» **EXERCISE AIM**: All lines from the one containing "L3_gnn_be1: float32 [1024]" to the end of the listing below are to be reproduced exactly, and no others.

________________

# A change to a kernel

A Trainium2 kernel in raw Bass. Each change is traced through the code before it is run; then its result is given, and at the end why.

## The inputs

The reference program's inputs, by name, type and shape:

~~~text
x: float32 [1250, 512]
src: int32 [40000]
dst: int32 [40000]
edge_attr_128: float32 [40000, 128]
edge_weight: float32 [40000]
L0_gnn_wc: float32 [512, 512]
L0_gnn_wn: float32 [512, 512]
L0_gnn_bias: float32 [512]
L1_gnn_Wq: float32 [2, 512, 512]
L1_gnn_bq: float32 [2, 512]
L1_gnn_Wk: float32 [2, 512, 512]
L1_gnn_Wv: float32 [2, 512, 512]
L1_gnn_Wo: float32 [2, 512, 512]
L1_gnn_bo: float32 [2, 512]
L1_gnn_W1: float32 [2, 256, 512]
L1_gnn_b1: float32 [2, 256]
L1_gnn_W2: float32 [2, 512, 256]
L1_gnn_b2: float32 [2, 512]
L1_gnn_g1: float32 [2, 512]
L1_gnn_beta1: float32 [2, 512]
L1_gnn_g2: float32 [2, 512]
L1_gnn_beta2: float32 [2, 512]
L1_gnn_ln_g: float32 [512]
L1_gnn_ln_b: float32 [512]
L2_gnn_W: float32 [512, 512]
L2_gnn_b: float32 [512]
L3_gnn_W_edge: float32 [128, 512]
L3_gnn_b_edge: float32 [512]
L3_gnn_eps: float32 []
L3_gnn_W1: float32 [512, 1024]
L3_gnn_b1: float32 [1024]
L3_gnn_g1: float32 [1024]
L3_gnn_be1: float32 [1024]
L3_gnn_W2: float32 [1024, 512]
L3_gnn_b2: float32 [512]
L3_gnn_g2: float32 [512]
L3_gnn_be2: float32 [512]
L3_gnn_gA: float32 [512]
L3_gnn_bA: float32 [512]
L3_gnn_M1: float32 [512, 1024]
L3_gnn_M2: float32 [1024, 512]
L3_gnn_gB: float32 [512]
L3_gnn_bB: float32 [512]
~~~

________________

» **SOLUTION**:
L3_gnn_be1: float32 [1024]
L3_gnn_W2: float32 [1024, 512]
L3_gnn_b2: float32 [512]
L3_gnn_g2: float32 [512]
L3_gnn_be2: float32 [512]
L3_gnn_gA: float32 [512]
L3_gnn_bA: float32 [512]
L3_gnn_M1: float32 [512, 1024]
L3_gnn_M2: float32 [1024, 512]
L3_gnn_gB: float32 [512]
L3_gnn_bB: float32 [512]
~~~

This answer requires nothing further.